Collected data entries
<<<<

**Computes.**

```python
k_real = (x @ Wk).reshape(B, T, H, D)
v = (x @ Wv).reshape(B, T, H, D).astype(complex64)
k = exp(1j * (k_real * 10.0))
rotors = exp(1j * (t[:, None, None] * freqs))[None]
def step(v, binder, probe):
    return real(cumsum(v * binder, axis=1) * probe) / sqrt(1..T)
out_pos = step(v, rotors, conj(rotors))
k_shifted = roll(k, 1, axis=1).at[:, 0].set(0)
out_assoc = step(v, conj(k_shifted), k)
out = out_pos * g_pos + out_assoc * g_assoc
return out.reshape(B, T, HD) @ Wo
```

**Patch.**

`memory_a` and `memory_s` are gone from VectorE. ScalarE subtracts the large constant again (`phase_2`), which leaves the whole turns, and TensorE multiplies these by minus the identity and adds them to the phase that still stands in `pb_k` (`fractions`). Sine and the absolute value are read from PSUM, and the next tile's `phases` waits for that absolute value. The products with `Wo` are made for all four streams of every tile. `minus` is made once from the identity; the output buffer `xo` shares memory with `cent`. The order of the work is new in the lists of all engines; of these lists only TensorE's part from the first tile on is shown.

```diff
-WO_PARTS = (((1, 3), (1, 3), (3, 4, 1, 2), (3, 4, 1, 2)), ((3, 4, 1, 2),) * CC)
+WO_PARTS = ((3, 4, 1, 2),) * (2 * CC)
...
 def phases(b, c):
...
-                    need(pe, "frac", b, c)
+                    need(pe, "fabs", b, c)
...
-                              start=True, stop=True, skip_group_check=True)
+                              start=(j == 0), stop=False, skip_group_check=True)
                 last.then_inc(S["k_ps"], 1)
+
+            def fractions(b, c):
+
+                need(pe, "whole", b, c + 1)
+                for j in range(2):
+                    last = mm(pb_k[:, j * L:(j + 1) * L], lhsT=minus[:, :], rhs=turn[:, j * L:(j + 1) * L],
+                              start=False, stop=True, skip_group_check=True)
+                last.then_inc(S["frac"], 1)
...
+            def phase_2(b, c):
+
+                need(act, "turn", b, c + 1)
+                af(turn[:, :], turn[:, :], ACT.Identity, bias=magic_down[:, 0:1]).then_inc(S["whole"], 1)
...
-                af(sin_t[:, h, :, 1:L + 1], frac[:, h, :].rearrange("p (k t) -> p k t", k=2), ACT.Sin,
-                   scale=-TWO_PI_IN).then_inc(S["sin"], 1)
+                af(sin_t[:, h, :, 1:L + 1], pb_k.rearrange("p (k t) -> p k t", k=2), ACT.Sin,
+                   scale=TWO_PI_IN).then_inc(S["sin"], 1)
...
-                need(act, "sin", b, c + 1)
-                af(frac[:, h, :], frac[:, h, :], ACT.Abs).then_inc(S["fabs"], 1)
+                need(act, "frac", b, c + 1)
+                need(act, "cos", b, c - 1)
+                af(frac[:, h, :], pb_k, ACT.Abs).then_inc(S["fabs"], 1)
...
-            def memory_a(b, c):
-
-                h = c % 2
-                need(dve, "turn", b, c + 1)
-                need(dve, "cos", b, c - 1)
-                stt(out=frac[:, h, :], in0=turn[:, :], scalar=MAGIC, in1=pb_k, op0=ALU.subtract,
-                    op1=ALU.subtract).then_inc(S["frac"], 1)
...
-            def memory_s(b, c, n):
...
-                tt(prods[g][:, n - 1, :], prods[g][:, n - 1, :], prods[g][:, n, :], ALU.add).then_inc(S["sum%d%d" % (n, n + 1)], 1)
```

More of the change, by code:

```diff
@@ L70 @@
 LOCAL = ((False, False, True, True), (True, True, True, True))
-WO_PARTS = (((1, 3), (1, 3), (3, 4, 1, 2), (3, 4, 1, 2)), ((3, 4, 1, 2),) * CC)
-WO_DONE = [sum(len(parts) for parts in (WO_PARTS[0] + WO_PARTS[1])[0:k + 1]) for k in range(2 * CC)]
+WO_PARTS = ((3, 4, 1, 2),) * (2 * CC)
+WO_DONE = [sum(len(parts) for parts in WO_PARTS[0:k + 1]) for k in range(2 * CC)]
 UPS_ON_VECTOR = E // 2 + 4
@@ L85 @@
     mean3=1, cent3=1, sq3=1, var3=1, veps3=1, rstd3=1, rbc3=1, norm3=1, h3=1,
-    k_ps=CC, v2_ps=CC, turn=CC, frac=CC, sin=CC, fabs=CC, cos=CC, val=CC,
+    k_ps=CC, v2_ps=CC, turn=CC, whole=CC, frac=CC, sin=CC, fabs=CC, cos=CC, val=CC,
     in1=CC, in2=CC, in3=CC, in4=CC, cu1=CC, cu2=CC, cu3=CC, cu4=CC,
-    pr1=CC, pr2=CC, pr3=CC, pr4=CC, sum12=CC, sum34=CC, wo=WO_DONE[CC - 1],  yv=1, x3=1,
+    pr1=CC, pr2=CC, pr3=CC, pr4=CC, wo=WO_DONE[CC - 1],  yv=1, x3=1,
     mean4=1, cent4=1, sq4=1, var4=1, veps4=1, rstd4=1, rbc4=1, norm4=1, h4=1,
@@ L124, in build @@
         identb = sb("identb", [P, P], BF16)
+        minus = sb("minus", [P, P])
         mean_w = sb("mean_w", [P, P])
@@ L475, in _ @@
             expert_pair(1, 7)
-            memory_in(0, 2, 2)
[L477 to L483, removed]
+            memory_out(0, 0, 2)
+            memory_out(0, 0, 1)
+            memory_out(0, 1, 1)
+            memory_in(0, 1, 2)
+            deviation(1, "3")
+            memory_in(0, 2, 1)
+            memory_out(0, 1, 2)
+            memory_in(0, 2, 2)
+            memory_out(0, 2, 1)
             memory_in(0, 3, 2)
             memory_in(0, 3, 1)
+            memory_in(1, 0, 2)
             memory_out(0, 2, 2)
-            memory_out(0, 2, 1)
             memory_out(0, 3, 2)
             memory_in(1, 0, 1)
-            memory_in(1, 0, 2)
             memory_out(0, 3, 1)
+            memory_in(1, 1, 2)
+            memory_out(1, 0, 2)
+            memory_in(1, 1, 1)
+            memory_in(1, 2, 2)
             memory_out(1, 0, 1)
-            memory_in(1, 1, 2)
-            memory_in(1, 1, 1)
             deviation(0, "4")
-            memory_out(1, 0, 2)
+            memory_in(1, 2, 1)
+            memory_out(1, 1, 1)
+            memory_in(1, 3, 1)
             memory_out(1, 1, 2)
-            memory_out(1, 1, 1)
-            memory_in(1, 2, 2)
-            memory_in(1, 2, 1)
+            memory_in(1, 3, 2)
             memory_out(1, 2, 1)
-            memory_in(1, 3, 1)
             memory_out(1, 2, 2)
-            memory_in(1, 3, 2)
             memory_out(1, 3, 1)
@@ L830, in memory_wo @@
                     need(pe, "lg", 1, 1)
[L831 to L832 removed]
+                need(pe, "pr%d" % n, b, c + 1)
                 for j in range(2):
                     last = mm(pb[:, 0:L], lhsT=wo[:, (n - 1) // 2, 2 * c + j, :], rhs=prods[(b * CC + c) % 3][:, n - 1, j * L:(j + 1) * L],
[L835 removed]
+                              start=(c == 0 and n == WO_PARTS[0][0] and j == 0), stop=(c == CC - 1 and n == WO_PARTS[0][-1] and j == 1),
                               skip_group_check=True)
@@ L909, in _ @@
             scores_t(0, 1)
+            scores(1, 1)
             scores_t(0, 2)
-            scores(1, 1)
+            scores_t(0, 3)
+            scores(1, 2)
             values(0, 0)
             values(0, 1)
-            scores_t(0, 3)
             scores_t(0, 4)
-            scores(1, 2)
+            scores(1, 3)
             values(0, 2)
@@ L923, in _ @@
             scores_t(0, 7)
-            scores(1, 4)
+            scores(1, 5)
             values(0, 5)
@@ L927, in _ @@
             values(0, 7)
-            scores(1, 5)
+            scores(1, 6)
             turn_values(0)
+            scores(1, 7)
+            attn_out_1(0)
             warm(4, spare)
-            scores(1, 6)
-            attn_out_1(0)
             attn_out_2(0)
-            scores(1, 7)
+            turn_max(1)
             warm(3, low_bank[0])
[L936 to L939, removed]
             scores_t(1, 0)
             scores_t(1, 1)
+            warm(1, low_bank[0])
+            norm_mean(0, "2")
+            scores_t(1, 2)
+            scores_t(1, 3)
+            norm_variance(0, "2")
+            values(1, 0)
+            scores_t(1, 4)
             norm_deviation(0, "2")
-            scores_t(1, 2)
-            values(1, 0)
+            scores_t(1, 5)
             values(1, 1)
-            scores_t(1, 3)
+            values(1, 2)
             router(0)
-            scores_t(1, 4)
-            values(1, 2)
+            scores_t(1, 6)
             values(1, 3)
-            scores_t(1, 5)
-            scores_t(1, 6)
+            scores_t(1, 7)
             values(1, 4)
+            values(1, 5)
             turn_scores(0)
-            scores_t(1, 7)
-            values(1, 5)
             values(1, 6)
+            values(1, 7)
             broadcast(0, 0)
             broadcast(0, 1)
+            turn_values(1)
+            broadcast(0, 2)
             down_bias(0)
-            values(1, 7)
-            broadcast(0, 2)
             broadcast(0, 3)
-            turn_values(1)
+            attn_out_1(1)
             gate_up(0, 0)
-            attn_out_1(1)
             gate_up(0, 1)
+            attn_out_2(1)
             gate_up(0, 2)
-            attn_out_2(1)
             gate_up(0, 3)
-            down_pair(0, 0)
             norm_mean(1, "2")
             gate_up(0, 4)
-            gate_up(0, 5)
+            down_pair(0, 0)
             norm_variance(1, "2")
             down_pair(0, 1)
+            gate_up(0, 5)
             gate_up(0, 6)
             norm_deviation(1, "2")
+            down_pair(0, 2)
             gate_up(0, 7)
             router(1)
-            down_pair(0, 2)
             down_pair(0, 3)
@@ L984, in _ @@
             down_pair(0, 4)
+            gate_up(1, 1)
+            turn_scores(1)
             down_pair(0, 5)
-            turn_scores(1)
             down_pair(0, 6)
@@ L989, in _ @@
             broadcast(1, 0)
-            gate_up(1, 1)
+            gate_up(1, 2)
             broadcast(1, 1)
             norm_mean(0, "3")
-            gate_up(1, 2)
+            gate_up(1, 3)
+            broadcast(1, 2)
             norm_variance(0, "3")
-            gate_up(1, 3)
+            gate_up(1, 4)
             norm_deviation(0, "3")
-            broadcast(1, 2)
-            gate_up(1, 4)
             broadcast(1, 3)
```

>>>>

TASK TO COMPLETE> Copy each line of the entries in which the string "need" is found.

TASK RESPONSE>
-                    need(pe, "frac", b, c)
+                    need(pe, "fabs", b, c)
+                need(pe, "whole", b, c + 1)
+                need(act, "turn", b, c + 1)
-                need(act, "sin", b, c + 1)
+                need(act, "frac", b, c + 1)
+                need(act, "cos", b, c - 1)
-                need(dve, "turn", b, c + 1)
-                need(dve, "cos", b, c - 1)
                     need(pe, "lg", 1, 1)
+                need(pe, "pr%d" % n, b, c + 1)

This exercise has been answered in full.